══ Entries supplied ══

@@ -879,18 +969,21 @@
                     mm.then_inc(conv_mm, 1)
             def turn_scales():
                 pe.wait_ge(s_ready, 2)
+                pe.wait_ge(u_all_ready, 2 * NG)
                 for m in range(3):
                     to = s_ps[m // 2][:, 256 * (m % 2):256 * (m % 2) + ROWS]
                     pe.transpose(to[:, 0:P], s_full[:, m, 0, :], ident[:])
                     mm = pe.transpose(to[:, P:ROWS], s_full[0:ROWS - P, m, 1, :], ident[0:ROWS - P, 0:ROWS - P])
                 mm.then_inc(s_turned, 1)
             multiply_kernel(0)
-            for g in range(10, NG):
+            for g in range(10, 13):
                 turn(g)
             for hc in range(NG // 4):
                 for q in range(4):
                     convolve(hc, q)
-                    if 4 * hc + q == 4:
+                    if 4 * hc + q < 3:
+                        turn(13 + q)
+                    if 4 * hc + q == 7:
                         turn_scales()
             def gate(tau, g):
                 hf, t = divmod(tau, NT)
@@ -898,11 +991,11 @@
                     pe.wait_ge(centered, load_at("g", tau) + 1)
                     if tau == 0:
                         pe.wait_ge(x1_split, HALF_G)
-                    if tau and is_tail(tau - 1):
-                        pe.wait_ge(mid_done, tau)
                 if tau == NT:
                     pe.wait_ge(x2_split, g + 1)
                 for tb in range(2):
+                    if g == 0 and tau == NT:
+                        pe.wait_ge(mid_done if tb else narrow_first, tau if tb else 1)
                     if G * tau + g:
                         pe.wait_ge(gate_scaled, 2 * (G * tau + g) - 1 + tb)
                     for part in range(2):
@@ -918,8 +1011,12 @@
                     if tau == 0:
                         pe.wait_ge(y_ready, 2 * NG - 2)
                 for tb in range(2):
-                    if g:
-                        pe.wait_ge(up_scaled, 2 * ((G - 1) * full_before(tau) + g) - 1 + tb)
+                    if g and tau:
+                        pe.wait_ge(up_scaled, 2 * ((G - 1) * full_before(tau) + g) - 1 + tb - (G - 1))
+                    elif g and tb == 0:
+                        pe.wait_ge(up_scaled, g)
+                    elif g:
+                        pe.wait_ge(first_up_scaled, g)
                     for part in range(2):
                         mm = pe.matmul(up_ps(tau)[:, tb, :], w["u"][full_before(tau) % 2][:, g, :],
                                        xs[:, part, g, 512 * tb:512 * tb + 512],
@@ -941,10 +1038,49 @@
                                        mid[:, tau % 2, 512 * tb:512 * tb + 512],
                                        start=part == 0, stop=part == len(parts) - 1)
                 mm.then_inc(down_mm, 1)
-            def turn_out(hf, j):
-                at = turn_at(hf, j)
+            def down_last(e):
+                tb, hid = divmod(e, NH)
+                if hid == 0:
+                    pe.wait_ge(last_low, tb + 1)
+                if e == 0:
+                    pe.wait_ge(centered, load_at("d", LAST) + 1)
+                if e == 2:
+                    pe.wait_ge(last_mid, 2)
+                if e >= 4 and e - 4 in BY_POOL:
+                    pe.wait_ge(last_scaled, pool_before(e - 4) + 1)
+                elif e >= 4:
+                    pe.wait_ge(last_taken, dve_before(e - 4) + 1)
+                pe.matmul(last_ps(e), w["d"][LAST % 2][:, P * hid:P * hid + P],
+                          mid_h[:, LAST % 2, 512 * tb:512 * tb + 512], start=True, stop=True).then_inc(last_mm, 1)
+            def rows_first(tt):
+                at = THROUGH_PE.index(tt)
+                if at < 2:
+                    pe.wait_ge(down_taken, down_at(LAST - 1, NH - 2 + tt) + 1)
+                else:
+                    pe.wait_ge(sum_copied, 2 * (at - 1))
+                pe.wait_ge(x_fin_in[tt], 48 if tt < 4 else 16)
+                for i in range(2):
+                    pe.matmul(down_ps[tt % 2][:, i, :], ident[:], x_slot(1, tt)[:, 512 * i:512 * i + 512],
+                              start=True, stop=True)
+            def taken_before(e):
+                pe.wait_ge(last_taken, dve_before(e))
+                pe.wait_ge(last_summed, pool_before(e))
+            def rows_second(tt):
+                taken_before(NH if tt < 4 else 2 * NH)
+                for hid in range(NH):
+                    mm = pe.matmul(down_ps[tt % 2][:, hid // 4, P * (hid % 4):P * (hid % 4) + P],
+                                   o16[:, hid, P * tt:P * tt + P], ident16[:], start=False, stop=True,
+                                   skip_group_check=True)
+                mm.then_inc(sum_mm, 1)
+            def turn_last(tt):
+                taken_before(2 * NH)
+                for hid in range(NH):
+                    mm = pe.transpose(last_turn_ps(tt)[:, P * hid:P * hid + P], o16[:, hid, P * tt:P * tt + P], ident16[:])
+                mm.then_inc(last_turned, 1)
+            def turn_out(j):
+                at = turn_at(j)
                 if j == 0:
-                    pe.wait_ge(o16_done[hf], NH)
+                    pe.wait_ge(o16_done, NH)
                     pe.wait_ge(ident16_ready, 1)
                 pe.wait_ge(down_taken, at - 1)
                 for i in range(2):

═══

Task requirements: Print the records verbatim, stopping after the "-918,8 +1011,12 @@" line.

Exercise result:
@@ -879,18 +969,21 @@
                     mm.then_inc(conv_mm, 1)
             def turn_scales():
                 pe.wait_ge(s_ready, 2)
+                pe.wait_ge(u_all_ready, 2 * NG)
                 for m in range(3):
                     to = s_ps[m // 2][:, 256 * (m % 2):256 * (m % 2) + ROWS]
                     pe.transpose(to[:, 0:P], s_full[:, m, 0, :], ident[:])
                     mm = pe.transpose(to[:, P:ROWS], s_full[0:ROWS - P, m, 1, :], ident[0:ROWS - P, 0:ROWS - P])
                 mm.then_inc(s_turned, 1)
             multiply_kernel(0)
-            for g in range(10, NG):
+            for g in range(10, 13):
                 turn(g)
             for hc in range(NG // 4):
                 for q in range(4):
                     convolve(hc, q)
-                    if 4 * hc + q == 4:
+                    if 4 * hc + q < 3:
+                        turn(13 + q)
+                    if 4 * hc + q == 7:
                         turn_scales()
             def gate(tau, g):
                 hf, t = divmod(tau, NT)
@@ -898,11 +991,11 @@
                     pe.wait_ge(centered, load_at("g", tau) + 1)
                     if tau == 0:
                         pe.wait_ge(x1_split, HALF_G)
-                    if tau and is_tail(tau - 1):
-                        pe.wait_ge(mid_done, tau)
                 if tau == NT:
                     pe.wait_ge(x2_split, g + 1)
                 for tb in range(2):
+                    if g == 0 and tau == NT:
+                        pe.wait_ge(mid_done if tb else narrow_first, tau if tb else 1)
                     if G * tau + g:
                         pe.wait_ge(gate_scaled, 2 * (G * tau + g) - 1 + tb)
                     for part in range(2):
@@ -918,8 +1011,12 @@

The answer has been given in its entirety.